Please copy every line with the string "msgs" from the entries below.

(Extracted entries begins)

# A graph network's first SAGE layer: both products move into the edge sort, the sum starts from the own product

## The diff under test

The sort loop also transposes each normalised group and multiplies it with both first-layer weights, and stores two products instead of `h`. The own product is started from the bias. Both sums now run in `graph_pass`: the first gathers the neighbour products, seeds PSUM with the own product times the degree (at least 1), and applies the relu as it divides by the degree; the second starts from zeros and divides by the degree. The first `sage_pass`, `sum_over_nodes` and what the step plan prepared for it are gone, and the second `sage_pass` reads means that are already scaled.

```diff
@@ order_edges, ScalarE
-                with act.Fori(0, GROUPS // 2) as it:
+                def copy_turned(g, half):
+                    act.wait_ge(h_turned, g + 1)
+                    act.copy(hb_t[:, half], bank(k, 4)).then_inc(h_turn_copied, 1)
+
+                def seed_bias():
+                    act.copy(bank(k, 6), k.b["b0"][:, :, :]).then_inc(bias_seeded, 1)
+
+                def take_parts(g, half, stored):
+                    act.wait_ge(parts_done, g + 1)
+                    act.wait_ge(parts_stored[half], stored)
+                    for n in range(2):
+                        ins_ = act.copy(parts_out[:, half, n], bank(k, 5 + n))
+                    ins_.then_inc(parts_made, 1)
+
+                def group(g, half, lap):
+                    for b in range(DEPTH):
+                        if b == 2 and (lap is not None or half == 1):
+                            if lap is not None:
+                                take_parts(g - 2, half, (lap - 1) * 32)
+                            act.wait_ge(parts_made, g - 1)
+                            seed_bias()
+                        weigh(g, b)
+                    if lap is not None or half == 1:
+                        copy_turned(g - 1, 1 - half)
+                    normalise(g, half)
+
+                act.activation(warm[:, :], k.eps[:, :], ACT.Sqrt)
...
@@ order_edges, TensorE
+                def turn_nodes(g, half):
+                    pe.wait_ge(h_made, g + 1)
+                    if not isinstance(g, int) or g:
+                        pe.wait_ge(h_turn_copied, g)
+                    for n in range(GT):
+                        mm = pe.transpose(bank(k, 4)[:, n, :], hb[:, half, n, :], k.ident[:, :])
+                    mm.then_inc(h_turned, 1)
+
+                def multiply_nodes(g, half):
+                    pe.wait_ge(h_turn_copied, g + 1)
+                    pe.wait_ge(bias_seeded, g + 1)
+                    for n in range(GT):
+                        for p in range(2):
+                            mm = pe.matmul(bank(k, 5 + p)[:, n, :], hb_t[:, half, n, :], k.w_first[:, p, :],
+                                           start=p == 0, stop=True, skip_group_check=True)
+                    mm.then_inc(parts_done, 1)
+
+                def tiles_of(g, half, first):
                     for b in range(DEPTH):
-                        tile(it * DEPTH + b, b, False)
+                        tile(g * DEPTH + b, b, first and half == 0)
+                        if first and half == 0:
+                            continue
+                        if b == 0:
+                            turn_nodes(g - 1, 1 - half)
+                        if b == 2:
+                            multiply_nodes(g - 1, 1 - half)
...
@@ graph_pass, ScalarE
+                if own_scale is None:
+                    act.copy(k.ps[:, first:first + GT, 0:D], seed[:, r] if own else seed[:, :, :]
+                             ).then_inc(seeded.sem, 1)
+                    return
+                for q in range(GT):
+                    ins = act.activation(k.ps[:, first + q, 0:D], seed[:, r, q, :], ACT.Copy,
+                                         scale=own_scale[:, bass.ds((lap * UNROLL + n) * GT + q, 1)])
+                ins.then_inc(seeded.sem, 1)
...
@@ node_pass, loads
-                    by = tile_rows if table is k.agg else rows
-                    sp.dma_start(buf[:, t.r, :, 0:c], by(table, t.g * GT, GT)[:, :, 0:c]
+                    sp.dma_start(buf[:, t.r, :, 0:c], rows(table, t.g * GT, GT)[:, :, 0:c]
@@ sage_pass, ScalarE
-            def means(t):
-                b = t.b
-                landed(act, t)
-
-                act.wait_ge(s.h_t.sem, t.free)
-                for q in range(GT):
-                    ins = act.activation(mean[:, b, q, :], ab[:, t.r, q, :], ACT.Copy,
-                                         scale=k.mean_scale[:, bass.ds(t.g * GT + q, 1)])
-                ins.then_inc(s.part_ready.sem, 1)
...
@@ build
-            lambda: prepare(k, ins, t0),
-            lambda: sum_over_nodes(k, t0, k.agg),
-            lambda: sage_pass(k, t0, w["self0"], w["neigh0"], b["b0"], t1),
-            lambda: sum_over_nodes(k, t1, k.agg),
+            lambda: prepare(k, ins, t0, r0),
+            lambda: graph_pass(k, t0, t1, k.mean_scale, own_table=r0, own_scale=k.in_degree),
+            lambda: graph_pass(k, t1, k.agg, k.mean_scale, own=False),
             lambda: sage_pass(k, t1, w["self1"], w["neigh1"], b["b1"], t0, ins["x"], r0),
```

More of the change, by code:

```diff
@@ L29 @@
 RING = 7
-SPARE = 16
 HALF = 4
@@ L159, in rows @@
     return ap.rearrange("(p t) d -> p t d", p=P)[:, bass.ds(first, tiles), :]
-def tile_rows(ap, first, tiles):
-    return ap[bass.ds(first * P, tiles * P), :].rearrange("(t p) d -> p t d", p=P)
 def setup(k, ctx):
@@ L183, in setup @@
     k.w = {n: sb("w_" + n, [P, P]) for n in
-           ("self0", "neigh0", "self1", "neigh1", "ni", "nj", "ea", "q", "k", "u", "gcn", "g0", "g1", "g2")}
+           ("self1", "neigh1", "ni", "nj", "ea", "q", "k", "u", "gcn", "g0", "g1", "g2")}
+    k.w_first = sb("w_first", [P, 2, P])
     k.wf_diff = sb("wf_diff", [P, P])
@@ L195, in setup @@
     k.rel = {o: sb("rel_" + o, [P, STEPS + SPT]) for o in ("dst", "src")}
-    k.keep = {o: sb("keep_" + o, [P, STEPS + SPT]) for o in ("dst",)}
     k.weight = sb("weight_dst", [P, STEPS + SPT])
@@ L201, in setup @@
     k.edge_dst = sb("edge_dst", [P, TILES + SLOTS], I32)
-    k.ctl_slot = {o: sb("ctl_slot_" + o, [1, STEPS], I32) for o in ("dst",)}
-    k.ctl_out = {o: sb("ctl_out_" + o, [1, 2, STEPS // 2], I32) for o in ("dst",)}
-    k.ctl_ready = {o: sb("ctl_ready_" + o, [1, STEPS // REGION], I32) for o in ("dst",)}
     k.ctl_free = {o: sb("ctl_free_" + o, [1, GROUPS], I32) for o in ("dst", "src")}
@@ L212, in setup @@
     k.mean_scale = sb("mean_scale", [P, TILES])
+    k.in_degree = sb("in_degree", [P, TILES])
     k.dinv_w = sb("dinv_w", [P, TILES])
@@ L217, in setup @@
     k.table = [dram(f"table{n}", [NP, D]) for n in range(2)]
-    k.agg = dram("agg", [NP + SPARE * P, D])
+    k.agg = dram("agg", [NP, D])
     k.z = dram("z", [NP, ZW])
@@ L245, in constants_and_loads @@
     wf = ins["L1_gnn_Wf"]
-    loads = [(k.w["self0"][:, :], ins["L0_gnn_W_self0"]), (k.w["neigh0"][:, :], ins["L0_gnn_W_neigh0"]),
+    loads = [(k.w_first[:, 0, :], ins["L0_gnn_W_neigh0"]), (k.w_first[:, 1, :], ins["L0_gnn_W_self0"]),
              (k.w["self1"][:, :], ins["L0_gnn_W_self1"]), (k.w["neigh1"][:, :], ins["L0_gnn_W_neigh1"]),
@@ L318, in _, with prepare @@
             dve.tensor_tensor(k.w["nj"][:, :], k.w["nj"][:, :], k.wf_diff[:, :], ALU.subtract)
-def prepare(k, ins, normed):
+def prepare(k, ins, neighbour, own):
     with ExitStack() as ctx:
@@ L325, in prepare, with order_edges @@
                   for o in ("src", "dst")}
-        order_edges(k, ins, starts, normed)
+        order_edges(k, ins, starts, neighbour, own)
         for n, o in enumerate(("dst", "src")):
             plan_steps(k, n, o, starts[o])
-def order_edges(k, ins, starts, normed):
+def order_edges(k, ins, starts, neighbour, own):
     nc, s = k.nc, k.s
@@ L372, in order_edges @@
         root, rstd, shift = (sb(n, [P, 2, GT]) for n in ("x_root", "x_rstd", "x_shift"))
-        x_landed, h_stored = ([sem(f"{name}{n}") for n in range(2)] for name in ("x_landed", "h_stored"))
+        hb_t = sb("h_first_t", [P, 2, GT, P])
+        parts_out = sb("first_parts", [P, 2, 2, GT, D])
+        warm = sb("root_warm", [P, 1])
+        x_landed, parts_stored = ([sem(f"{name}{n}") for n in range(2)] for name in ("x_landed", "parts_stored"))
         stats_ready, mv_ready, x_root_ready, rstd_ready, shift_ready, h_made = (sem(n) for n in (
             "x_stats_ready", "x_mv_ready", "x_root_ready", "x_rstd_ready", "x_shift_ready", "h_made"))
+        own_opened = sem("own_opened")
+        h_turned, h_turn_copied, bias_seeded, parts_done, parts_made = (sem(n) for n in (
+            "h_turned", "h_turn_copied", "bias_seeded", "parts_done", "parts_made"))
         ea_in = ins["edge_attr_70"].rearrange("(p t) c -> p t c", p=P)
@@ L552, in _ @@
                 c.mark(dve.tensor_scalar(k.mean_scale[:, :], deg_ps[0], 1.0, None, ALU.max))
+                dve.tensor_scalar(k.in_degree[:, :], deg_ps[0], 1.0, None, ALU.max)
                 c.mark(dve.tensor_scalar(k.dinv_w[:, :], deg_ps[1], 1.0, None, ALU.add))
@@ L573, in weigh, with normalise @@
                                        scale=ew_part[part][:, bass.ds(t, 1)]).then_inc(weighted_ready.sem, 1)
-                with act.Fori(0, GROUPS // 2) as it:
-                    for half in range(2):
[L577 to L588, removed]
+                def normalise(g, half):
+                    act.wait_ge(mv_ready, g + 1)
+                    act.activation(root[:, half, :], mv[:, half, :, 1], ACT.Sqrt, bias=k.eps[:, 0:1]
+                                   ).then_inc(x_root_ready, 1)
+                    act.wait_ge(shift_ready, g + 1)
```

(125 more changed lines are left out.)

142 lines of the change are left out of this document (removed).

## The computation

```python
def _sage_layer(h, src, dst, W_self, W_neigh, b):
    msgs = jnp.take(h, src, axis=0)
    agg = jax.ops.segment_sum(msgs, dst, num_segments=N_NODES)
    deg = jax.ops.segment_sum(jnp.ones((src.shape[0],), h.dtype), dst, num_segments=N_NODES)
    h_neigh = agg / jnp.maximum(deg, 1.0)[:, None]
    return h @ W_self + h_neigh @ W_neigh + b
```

(Extracted entries ends)

### Reply to the exercise:
    msgs = jnp.take(h, src, axis=0)
    agg = jax.ops.segment_sum(msgs, dst, num_segments=N_NODES)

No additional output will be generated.